Optimization of the UP-M-PCR
The concentrations of primers strongly influence the efficiency and disparity of PCR reaction, which is very important for the PCR reaction, especially in multiplex PCR. The final optimized concentration of universal primer (UP) was 500 nmol/L in UP-M-PCR, while the compound specific primers were 25 nmol/L(about 1/20 of UP) in singlet PCR that can ensure an efficient amplification for all these primers, but in 16-plex UP-M-PCR, because of the interaction and the difference of work efficiency among primers, all compound specific primers at 25 nmol/L could not get an equivalent amount of amplified products, thus there need an adjustment. The final optimized concentration of the compound specific primers were 10 nmol/L for sY143-F/R and sY84-F/R (about 1/50 of UP), 15 nmol/L for sY127-F/R and sY133-F/R(about 1/30 of UP), 50 nmol/L for sY86-F/R, sY255-F/R and sY124-F/R(about 1/10 of UP), and 25 nmol/L for all other primers (including SRY-F/R, sY254-F/R, sY242-F/R, sY239-F/R, sY152-F/R, sY145-F/R, sY134-F/R, sY82-F/R and sY128-F/R). To find the best annealing temperature, a gradient temperature PCR from 56 to 64 °C has been performed. At last the optimum annealing temperature was chosen at 60°C. Similarly the best extension temperature was chosen at 70°C. The time for annealing and extension was chosen at 50s. We obtained the DNA from the healthy men, and performed the M-PCR amplification by compound universal primers (Fig. 3a) or no compound primers (Fig. 3b). The data showed that the U-M-PCR by compound universal primers was more specific compared to M-PCR, which indicated that using U-M-PCR could detect the Y chromosome microdeletions in the inferitility male patients.

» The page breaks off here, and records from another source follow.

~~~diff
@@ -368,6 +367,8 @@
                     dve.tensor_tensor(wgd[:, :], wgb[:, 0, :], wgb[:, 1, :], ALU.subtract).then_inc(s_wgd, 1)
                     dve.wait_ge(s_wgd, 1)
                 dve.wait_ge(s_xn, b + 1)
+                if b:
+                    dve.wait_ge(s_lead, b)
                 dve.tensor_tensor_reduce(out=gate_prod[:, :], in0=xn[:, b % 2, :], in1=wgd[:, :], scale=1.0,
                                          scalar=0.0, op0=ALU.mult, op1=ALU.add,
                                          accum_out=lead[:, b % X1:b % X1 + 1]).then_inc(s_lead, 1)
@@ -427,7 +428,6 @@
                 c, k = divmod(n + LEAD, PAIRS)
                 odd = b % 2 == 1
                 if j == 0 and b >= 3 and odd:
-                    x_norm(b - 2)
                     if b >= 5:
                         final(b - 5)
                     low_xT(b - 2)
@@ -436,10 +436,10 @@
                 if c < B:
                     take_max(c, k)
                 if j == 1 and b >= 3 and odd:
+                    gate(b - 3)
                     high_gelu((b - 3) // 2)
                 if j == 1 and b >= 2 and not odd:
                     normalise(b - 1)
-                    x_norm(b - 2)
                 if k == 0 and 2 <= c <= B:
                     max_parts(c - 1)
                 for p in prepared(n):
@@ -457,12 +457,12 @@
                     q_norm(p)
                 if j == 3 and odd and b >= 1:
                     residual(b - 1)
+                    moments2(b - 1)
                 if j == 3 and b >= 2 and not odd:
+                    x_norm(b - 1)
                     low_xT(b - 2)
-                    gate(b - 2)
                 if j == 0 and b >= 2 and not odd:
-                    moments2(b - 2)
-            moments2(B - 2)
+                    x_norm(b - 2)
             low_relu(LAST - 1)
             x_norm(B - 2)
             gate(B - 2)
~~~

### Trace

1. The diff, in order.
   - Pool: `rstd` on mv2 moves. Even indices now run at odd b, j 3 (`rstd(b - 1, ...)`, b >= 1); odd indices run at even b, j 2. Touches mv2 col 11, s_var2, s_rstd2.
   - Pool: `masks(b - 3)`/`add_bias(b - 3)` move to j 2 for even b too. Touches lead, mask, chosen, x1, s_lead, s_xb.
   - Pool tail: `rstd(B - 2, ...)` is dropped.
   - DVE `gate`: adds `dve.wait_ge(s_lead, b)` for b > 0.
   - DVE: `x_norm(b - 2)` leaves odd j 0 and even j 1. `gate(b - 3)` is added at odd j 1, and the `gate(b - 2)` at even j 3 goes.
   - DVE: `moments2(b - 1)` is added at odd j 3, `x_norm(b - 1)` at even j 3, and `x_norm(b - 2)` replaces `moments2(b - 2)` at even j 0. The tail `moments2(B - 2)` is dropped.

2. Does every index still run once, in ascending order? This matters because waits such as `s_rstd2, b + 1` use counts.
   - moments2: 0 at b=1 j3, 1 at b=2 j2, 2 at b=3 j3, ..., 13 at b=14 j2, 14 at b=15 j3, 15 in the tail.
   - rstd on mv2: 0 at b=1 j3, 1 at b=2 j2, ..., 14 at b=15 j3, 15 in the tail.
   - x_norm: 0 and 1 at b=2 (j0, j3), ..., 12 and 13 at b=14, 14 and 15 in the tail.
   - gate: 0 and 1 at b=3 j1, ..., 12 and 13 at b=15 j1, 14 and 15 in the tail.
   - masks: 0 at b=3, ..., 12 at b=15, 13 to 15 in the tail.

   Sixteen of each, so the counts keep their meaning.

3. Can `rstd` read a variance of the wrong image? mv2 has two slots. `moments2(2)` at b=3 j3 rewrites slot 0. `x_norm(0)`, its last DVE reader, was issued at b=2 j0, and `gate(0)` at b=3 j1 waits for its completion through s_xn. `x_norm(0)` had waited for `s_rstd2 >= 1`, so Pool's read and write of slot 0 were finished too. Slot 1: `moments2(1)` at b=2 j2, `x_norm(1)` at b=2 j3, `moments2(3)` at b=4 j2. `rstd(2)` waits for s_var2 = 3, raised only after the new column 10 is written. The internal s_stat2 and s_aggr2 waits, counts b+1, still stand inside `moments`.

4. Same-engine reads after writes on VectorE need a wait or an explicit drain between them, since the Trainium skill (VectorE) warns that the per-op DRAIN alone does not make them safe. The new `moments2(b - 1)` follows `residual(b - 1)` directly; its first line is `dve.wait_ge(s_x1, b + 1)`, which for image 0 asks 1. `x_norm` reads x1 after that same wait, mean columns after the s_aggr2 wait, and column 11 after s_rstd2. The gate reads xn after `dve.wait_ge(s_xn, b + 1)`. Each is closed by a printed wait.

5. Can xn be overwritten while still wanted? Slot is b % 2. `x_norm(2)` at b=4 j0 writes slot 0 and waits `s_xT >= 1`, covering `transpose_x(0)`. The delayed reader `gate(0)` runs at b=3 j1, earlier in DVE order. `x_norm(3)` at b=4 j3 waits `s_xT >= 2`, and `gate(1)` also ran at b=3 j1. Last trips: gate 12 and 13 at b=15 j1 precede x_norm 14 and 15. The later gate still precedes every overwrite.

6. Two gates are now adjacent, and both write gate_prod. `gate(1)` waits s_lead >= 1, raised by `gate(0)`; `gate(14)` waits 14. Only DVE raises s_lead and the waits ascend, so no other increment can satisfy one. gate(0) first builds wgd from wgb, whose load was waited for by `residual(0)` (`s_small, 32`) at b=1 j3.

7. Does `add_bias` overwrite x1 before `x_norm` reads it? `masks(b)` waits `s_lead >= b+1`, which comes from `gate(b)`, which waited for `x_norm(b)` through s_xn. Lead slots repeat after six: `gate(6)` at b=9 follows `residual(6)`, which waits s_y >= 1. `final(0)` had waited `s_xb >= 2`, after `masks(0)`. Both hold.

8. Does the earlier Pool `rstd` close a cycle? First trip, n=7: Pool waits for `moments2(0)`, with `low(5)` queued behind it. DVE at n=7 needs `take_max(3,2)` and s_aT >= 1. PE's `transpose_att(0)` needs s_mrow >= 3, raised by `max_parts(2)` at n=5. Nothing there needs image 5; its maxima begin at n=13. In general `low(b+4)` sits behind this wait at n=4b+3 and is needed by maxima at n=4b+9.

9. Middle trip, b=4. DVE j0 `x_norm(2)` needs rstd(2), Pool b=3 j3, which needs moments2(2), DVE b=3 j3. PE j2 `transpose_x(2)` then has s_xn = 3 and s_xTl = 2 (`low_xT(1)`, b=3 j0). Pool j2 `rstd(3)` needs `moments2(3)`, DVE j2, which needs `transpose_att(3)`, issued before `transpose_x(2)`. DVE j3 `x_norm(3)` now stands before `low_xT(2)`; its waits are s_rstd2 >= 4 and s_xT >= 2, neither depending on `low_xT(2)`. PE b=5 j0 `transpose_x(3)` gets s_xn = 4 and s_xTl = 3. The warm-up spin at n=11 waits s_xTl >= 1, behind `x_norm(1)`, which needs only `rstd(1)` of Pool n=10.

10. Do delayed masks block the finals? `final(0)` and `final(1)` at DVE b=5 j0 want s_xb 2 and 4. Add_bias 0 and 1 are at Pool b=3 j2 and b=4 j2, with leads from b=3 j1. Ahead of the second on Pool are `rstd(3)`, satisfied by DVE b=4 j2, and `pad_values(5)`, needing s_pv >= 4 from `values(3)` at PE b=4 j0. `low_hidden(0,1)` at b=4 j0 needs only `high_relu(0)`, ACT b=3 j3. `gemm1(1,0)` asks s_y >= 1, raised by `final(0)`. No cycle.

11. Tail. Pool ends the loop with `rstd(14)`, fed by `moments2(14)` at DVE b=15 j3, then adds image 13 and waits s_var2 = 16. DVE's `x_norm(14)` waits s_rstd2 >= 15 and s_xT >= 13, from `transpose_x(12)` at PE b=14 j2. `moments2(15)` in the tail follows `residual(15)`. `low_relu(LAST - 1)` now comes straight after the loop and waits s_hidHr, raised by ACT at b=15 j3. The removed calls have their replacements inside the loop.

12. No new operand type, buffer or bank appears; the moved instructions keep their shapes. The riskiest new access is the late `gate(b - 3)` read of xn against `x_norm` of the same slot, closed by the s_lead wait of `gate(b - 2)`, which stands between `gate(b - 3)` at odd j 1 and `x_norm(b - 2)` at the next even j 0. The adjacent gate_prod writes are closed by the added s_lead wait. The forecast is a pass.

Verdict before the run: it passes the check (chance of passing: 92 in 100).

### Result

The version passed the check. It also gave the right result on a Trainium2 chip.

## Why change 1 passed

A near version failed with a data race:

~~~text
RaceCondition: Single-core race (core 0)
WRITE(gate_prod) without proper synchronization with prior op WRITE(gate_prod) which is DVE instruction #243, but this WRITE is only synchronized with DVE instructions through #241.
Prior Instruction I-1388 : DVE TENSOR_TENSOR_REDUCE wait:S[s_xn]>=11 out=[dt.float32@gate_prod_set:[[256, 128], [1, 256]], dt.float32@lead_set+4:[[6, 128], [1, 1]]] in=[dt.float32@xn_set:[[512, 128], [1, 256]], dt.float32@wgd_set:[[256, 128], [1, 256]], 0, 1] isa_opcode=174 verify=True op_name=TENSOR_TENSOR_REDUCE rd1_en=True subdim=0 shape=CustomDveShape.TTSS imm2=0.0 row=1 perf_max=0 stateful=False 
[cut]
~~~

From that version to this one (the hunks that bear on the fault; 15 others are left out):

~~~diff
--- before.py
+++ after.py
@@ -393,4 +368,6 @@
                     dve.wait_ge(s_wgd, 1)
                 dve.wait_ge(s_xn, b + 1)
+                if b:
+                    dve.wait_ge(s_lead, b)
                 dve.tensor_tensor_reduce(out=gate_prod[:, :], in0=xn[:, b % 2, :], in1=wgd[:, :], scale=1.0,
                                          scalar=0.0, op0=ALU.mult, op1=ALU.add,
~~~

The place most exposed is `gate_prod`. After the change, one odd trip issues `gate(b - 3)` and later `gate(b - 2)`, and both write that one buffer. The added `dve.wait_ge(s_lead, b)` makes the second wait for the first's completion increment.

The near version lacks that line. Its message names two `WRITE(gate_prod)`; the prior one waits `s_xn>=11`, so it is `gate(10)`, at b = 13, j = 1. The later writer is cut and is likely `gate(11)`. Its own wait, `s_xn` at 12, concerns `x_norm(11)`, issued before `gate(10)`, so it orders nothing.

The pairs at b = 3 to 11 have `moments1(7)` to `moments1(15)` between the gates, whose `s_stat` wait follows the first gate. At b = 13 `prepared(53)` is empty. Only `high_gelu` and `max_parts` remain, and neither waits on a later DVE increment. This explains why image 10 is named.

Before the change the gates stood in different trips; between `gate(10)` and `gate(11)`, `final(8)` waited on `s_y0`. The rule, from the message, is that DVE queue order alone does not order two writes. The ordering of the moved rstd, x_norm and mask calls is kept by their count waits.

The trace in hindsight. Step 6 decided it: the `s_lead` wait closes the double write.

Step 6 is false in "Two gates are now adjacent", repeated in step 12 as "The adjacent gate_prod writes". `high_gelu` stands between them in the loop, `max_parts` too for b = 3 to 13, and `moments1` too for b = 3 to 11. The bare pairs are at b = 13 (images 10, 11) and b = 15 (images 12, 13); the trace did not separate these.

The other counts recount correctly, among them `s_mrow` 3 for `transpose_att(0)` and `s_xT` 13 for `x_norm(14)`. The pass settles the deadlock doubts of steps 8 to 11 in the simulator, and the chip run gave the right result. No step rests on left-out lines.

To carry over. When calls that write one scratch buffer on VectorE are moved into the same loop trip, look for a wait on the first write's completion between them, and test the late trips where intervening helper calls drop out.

The results of Y-chromosome microdeletions detected by UP-M-PCR in the 540 male infertility patients
UP-M-PCR was used for the rapid detection of microdeletions of the 15 STSs in the four regions of AZF gene family on the Y chromosome: AZFa, AZFb, AZFc and AZFd. UP-M-PCR reactions for groups I, II, III and IV were carried out for each sample (Fig. 4). Of the 540 male infertility patients, 48 patients were found to have Y-chromosome microdeletions, with a deletion rate of 8.9 % (48/540). Of these 48, 41 patients had AZFc deletions alone with a deletion rate of 7.6 % (41/540), 4 patients had AZFb deletions with a deletion rate of 0.7 % (4/540), and 3 patients had AZFa deletions alone with a deletion rate of 0.5 % (3/540) (Table 2, Fig. 4). No joint deletions or large deletions were found. To exclude false-negative results, a simple PCR assay was carried out for each of the deletion sites of the seven samples. No amplifications were found (data not show), confirming the accuracy of UP-M-PCR detection. In addition, no AZF gene deletions were found in the control group of 100 normal, healthy males (those with normal sperm counts). In order to substantiate the more specificity of U-M-PCR, we compared the AZF deletion rates by two different methods-M-PCR and U-M-PCR. The data showed that there were no difference between AZFa and AZFb deletions (P > 0.05), but significant different between AZFc deletions (P < 0.001) (Table 3.)
Table 2.
Groups | Number of subjects | AZFa deletion | AZFb deletion | AZFc deletion |
---|---|---|---|---|
Male infertility group | 540 | 3 (0.5 %) | 4 (0.7 %) | 41 (7.6 %) |
Normal control group | 100 | 0 | 0 | 0 |
Y chromosome microdeletions rates of male infertility and normal control. Statistical analyses show that the Y-chromosome microdeletion rates in the 540 male infertility patients were 0.5 % for AZFa, 0.7 % for AZFb, and 7.6 % for AZFc
Table 3.
Methods | Number of subjects | AZFa deletion | AZFb deletion | AZFc deletion |
---|---|---|---|---|
M-PCR group | 200 | 1 (0.5 %) | 1 (0.5 %) | 2 (1.0 %) |
U-M-PCR group | 540 | 3 (0.5 %) | 4 (0.7 %) | 41 (7.6 %) |
P value | 0.42 | 0.38 | <0.001 |
Fisher’s exact test statistical analyses show that the Y-chromosome microdeletion rates were similar between AZFa and AZFb (P > 0.05). There were statistical difference between AZFc (P < 0.001)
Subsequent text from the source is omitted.